- **Assignment**
Across the records below, count the lines that contain "placements" and write down only the count.

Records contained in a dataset
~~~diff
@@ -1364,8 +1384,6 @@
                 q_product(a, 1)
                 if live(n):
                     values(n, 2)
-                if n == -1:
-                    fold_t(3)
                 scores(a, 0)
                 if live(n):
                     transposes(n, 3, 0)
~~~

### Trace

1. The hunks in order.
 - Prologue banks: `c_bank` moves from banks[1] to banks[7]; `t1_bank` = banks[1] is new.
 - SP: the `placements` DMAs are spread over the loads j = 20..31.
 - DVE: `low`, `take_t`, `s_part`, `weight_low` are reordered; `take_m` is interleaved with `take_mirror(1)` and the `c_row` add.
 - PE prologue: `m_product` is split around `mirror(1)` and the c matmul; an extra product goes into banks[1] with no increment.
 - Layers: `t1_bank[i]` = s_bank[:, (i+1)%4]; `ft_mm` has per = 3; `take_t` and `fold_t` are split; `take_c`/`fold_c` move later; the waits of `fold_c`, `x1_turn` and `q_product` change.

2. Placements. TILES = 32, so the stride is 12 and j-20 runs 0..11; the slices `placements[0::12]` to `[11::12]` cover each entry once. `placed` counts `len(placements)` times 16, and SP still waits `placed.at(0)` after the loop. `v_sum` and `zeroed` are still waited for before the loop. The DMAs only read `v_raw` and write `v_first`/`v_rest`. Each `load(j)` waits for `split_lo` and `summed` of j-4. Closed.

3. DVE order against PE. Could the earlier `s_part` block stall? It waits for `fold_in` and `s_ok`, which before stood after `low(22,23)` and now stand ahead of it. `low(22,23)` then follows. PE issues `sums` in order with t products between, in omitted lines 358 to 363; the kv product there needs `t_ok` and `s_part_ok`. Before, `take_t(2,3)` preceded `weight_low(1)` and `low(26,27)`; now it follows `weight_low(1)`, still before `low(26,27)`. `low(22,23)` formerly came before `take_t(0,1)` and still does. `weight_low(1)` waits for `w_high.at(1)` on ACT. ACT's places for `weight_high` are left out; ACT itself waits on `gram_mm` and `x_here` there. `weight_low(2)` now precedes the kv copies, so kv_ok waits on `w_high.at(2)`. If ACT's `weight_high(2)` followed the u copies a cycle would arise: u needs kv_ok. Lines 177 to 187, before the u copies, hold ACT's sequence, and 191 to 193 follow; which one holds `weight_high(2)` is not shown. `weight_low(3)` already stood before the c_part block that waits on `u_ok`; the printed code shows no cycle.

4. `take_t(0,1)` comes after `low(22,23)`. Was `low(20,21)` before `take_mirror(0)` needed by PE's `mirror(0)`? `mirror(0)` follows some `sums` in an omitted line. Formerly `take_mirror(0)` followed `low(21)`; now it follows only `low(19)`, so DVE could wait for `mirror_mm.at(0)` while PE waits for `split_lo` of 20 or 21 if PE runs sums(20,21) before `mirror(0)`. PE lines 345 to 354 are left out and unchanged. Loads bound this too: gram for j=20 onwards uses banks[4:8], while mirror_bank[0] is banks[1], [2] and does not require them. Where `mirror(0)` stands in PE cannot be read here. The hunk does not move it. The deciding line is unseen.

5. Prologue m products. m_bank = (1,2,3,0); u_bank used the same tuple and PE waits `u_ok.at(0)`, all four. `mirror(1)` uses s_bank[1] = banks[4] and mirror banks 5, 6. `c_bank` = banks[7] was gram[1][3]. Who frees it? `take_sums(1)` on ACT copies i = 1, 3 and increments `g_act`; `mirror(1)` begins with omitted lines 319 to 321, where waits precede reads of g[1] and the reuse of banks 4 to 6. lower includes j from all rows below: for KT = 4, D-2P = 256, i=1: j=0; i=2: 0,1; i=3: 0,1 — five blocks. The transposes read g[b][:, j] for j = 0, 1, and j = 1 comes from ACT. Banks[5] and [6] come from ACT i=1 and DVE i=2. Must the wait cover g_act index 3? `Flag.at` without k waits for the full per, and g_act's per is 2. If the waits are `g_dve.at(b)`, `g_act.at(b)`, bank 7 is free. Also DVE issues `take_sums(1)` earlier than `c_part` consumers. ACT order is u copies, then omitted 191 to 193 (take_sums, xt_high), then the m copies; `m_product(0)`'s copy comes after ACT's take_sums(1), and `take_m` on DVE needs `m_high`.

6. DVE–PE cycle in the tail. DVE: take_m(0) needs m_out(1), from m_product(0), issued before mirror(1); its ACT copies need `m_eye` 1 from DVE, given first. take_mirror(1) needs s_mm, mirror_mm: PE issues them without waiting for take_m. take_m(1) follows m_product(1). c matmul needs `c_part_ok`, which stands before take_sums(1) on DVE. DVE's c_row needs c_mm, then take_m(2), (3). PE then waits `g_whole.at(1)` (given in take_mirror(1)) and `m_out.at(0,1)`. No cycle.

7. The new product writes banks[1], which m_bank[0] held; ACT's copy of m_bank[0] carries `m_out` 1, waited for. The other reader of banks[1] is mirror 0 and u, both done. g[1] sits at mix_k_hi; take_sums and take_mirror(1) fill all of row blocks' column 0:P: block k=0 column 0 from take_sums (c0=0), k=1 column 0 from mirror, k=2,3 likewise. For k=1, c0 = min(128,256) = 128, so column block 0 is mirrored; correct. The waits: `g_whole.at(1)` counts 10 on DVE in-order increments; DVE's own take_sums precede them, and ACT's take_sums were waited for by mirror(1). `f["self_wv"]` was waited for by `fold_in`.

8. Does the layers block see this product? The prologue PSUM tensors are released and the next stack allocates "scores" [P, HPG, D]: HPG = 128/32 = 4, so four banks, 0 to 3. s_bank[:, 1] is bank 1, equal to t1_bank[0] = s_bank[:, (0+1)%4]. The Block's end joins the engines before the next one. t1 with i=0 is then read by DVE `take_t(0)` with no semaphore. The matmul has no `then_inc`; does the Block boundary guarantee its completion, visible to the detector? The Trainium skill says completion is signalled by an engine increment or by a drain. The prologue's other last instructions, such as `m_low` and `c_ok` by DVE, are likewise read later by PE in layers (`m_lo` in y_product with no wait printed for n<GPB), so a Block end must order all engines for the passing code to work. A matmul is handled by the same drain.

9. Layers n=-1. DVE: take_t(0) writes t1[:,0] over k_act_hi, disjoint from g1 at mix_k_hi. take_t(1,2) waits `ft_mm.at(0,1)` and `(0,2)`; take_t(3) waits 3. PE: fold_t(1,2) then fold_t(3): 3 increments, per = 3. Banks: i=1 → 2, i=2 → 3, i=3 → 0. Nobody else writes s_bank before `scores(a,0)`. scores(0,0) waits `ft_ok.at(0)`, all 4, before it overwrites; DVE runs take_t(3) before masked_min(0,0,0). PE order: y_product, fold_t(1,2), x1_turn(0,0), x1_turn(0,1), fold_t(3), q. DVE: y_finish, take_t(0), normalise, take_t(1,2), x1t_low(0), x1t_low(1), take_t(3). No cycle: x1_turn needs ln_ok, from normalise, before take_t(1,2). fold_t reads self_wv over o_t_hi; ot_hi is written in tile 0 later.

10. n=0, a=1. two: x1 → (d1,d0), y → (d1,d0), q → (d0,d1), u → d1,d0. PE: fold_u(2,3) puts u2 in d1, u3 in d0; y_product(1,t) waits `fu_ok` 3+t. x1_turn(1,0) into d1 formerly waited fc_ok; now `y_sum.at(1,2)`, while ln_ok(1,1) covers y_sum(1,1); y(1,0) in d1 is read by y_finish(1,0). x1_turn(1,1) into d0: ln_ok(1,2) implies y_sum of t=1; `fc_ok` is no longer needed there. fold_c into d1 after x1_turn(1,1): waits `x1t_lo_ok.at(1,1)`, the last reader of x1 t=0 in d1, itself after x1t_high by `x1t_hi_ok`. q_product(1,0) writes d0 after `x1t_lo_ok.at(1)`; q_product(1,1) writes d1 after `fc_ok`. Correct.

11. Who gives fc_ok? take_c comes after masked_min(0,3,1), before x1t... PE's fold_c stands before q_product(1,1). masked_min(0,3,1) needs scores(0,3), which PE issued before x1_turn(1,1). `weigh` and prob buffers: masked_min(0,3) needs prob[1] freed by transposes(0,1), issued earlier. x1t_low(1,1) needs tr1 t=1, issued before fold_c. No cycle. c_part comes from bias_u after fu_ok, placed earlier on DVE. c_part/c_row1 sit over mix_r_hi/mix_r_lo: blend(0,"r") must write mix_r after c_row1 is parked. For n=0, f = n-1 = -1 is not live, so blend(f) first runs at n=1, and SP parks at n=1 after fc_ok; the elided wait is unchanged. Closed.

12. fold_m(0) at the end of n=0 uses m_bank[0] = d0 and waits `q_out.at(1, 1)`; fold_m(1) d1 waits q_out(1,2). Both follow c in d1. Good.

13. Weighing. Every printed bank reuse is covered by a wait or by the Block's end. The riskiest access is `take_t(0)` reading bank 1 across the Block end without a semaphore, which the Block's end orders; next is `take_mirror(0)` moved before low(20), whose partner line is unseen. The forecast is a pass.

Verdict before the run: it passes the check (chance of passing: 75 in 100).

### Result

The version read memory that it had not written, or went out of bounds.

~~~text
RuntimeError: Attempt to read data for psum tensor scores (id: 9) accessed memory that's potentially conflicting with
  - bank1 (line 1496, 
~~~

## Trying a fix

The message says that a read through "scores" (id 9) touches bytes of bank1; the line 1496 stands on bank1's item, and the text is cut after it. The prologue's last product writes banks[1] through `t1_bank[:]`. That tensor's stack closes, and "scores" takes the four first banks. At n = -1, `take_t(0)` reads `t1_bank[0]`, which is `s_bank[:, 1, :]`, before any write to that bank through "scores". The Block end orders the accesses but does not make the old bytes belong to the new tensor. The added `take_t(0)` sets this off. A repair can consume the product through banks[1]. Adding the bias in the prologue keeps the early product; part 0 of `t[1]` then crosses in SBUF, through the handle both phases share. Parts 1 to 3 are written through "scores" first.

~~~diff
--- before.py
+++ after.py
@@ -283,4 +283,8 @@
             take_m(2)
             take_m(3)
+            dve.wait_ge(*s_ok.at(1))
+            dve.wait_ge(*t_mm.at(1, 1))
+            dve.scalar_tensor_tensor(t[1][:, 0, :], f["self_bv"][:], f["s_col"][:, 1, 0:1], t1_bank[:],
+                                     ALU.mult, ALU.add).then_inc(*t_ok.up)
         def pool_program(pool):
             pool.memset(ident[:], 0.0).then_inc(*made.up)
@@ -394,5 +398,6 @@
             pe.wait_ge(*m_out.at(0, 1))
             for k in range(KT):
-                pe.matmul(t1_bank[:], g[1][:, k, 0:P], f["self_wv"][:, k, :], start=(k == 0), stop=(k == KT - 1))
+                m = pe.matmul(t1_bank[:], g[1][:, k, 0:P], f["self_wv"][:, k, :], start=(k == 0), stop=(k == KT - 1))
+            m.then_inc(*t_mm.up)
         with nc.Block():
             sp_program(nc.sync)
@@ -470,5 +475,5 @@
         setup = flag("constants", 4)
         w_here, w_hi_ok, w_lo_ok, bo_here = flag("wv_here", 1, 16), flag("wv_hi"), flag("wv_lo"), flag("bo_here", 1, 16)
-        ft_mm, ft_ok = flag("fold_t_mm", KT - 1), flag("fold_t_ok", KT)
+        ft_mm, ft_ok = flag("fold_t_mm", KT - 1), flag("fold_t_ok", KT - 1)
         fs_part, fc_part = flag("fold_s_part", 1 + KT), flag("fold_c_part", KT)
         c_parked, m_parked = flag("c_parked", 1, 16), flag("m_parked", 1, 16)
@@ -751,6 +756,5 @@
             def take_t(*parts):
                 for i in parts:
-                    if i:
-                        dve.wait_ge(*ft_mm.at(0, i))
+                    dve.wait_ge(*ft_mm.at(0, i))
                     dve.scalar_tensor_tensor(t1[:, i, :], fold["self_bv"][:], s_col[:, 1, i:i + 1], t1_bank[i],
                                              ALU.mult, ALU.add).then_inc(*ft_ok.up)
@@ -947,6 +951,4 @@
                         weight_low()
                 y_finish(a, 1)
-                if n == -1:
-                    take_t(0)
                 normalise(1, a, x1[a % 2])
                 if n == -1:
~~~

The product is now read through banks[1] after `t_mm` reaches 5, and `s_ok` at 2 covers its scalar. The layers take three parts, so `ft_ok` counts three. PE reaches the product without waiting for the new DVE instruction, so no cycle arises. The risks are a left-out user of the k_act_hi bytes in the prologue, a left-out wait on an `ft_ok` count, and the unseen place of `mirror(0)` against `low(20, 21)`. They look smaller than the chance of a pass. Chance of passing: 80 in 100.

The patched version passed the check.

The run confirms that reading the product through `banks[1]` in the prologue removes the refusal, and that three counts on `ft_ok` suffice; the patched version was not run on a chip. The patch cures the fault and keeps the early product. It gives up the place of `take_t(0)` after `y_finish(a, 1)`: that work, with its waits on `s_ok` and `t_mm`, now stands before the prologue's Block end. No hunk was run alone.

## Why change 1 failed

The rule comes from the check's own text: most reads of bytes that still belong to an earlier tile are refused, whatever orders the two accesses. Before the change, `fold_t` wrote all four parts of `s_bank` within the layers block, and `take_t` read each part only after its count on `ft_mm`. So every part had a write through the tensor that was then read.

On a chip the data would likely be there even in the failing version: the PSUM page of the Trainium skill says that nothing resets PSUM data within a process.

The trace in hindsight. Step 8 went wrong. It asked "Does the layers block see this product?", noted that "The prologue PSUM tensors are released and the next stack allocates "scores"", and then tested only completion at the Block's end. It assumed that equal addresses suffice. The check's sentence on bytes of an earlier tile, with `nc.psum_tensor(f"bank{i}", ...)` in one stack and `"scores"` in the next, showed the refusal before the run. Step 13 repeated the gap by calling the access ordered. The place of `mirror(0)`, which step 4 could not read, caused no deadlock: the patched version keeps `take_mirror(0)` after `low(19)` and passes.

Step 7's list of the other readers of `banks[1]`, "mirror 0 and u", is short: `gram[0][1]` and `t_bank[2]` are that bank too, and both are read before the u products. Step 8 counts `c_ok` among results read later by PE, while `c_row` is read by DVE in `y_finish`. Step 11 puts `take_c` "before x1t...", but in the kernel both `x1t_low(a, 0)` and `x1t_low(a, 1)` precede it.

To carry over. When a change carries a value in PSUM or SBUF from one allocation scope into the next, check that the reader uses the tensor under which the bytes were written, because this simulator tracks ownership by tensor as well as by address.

- **Solution**
2